Listed entries:
+ + + +

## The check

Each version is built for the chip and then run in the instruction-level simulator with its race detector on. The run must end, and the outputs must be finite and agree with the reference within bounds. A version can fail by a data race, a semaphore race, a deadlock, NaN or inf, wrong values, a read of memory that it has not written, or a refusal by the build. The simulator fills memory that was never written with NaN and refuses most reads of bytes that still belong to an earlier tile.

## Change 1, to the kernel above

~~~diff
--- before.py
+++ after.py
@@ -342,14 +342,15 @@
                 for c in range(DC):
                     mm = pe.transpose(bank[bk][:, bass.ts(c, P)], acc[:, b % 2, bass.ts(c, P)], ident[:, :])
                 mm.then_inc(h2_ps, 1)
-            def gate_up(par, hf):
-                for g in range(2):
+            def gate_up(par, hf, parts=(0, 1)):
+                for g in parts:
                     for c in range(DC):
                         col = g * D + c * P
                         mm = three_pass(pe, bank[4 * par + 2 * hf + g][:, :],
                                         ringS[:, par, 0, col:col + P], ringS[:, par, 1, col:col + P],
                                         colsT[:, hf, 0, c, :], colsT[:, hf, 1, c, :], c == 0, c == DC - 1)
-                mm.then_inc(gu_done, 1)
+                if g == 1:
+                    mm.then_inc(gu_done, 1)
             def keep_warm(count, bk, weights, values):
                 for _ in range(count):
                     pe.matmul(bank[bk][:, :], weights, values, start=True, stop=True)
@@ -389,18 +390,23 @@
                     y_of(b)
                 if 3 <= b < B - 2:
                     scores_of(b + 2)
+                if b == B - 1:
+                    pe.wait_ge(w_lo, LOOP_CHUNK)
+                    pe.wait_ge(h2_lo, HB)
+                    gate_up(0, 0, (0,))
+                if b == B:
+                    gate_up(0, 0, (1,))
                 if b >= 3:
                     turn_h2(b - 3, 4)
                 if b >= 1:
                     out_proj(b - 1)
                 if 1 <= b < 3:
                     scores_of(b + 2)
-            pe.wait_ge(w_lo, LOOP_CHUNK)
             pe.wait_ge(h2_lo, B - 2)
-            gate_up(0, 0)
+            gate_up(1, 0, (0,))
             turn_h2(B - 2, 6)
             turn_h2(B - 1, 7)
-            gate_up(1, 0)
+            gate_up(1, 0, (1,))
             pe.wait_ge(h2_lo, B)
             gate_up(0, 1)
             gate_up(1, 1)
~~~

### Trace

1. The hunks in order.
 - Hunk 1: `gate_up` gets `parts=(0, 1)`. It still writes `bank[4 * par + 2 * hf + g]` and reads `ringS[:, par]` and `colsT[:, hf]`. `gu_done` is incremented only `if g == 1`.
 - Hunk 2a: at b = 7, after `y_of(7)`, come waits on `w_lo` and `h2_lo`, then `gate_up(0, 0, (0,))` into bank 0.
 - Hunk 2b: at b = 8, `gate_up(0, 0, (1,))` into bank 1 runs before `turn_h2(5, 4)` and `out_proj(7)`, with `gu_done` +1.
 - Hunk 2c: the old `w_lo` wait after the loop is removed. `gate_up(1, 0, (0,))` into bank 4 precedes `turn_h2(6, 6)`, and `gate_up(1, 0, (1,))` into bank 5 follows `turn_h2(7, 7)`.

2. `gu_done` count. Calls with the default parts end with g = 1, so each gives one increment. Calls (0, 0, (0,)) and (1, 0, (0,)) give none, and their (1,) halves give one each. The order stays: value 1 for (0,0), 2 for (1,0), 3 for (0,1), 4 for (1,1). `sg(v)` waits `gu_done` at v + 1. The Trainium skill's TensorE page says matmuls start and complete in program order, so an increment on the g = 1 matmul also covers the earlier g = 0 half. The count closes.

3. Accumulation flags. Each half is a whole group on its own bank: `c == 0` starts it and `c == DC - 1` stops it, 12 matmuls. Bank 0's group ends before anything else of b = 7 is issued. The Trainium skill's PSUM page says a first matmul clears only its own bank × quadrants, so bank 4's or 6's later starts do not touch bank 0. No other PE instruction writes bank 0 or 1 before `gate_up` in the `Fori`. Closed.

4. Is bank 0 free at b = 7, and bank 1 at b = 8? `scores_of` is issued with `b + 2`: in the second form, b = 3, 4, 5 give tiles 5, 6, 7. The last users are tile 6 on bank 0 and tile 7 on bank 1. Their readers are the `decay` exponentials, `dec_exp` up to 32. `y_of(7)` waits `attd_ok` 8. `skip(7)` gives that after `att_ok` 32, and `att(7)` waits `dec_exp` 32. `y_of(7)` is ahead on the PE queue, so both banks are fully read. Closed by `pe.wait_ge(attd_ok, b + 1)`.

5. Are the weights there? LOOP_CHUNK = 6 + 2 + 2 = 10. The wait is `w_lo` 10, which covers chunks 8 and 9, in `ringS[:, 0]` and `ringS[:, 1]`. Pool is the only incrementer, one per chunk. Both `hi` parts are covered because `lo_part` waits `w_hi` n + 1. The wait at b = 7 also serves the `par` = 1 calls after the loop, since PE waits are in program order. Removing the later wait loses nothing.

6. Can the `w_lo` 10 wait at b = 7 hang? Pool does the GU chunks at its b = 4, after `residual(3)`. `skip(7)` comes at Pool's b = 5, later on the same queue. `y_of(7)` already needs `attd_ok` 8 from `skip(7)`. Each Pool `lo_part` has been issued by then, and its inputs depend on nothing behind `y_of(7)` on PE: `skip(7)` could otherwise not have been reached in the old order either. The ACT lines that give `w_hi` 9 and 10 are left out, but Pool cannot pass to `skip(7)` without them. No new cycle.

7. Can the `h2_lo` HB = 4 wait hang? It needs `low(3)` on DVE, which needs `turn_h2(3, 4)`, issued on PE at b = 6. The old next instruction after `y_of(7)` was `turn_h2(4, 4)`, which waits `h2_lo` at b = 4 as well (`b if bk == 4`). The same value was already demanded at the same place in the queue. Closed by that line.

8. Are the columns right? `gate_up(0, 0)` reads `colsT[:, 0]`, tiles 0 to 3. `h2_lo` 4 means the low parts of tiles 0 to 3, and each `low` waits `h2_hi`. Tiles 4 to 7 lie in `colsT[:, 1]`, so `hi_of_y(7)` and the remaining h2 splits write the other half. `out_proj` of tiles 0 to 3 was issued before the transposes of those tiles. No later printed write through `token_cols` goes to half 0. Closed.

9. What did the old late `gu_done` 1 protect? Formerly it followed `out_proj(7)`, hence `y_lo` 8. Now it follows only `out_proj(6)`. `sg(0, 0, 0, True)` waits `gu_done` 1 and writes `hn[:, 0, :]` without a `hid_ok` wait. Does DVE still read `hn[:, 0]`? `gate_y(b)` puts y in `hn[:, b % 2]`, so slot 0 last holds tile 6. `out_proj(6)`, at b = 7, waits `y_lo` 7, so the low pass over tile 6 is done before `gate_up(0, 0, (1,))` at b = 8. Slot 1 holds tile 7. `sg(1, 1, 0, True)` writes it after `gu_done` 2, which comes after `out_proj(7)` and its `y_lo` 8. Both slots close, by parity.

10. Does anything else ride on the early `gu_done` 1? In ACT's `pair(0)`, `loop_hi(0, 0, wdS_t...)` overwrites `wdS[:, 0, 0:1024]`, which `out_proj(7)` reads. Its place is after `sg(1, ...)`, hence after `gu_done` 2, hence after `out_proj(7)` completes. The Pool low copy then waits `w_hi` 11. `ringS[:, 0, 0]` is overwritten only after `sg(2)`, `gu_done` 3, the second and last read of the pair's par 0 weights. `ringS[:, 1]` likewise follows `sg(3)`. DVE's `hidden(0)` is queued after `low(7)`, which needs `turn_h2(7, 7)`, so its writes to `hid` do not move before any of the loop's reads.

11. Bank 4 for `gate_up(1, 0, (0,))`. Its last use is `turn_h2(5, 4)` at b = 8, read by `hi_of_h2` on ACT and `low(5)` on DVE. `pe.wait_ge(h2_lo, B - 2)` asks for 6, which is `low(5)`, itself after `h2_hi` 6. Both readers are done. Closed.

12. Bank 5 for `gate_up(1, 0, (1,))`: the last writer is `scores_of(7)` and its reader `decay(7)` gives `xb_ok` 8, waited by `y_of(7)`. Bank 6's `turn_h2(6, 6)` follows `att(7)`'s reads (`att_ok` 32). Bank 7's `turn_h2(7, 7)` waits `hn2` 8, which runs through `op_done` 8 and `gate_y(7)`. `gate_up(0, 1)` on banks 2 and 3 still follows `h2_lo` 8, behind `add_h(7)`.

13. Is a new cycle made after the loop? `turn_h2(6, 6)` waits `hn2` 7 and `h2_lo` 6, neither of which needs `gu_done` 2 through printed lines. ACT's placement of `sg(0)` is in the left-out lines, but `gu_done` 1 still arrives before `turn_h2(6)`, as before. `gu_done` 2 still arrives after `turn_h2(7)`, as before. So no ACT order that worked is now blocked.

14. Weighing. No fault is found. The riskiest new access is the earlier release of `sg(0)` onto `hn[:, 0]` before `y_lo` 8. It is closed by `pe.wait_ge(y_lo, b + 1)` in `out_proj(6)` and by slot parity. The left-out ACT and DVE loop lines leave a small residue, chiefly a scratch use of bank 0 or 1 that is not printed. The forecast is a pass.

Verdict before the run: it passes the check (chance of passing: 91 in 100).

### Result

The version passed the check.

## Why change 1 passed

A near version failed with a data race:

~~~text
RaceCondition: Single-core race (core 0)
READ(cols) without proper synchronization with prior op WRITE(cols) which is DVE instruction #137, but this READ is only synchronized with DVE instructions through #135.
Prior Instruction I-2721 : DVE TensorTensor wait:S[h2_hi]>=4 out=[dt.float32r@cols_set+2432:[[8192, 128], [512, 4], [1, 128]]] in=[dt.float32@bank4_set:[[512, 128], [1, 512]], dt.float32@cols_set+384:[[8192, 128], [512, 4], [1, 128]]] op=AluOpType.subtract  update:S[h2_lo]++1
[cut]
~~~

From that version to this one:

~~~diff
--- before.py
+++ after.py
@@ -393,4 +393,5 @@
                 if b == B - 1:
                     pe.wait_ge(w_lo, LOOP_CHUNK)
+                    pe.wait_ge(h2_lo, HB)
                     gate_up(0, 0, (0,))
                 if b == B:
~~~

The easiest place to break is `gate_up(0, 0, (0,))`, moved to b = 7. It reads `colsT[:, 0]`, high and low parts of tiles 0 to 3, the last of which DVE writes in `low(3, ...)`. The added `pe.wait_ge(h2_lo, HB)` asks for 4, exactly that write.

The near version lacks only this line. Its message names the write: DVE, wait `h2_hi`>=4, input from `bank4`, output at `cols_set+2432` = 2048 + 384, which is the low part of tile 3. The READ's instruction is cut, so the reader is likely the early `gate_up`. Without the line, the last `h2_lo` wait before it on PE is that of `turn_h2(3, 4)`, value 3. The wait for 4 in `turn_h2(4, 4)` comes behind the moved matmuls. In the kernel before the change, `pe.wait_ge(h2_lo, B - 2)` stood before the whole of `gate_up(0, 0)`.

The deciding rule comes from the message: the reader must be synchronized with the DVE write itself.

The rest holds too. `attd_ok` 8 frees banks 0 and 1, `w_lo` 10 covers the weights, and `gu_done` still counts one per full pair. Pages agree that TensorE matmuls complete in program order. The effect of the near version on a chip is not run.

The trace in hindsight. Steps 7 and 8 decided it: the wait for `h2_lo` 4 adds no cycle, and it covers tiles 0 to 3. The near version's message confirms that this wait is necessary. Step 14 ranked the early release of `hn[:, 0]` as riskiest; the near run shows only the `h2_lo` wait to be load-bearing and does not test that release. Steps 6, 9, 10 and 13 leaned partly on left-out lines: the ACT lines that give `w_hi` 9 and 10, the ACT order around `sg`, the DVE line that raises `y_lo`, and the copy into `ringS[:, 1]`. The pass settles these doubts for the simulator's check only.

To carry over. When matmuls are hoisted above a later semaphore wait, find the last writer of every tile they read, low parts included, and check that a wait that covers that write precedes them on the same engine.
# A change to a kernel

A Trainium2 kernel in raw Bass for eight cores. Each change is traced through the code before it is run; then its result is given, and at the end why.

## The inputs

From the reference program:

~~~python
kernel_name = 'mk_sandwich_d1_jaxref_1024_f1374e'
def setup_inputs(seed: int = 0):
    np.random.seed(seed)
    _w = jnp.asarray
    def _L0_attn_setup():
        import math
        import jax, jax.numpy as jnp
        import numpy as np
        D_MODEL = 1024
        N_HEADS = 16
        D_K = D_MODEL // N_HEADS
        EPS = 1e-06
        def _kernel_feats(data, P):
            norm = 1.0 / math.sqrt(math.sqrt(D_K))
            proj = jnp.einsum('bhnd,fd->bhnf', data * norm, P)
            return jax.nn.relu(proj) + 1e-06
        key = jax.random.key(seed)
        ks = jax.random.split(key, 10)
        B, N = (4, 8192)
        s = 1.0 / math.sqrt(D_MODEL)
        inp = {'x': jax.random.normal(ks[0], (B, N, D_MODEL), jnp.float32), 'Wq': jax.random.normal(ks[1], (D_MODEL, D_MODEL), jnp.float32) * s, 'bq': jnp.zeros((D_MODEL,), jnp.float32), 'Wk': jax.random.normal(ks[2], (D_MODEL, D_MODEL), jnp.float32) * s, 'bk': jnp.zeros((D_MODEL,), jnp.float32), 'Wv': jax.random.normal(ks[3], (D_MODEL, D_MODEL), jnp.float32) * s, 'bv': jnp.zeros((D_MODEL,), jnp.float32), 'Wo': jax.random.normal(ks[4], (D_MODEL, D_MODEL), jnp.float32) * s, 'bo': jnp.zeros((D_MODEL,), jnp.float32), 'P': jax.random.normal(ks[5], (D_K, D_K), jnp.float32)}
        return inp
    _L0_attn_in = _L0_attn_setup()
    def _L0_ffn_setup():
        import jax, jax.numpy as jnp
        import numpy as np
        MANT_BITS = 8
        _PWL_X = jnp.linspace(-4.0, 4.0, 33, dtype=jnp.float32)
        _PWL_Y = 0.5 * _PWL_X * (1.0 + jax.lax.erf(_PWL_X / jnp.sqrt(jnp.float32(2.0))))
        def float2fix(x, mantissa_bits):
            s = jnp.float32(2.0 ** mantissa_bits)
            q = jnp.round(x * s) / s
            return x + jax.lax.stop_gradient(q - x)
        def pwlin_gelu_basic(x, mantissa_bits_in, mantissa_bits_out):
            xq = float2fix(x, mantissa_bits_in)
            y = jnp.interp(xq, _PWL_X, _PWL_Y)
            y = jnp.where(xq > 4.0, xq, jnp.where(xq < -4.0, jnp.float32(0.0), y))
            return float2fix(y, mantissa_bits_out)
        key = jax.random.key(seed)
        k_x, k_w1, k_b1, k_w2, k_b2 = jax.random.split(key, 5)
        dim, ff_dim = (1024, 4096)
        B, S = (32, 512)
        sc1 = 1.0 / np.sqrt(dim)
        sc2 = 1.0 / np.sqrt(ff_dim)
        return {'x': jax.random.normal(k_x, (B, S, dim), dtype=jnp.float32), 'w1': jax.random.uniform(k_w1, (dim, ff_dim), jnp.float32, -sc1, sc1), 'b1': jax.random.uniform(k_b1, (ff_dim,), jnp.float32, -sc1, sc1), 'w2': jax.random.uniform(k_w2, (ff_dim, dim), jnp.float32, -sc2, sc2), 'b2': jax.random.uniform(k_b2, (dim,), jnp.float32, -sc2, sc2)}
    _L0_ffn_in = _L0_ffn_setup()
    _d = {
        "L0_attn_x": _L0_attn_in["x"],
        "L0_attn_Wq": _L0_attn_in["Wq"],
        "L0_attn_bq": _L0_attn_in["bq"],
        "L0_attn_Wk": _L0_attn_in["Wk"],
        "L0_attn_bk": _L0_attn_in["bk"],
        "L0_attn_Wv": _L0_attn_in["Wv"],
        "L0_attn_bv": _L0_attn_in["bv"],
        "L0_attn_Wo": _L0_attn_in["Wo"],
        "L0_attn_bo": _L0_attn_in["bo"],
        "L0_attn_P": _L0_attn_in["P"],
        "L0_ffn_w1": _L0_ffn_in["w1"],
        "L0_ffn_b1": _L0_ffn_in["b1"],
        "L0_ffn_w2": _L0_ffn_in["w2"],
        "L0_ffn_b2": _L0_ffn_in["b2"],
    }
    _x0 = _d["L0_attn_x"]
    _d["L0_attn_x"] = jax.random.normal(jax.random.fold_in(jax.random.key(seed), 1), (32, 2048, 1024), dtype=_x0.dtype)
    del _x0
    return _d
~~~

+ + + +

Beginning at the line above with "# A change to a kernel" and finishing at the line with "np.random.seed(seed)", return each line exactly and return nothing else.

Answer to this exercise:
# A change to a kernel

A Trainium2 kernel in raw Bass for eight cores. Each change is traced through the code before it is run; then its result is given, and at the end why.

## The inputs

From the reference program:

~~~python
kernel_name = 'mk_sandwich_d1_jaxref_1024_f1374e'
def setup_inputs(seed: int = 0):
    np.random.seed(seed)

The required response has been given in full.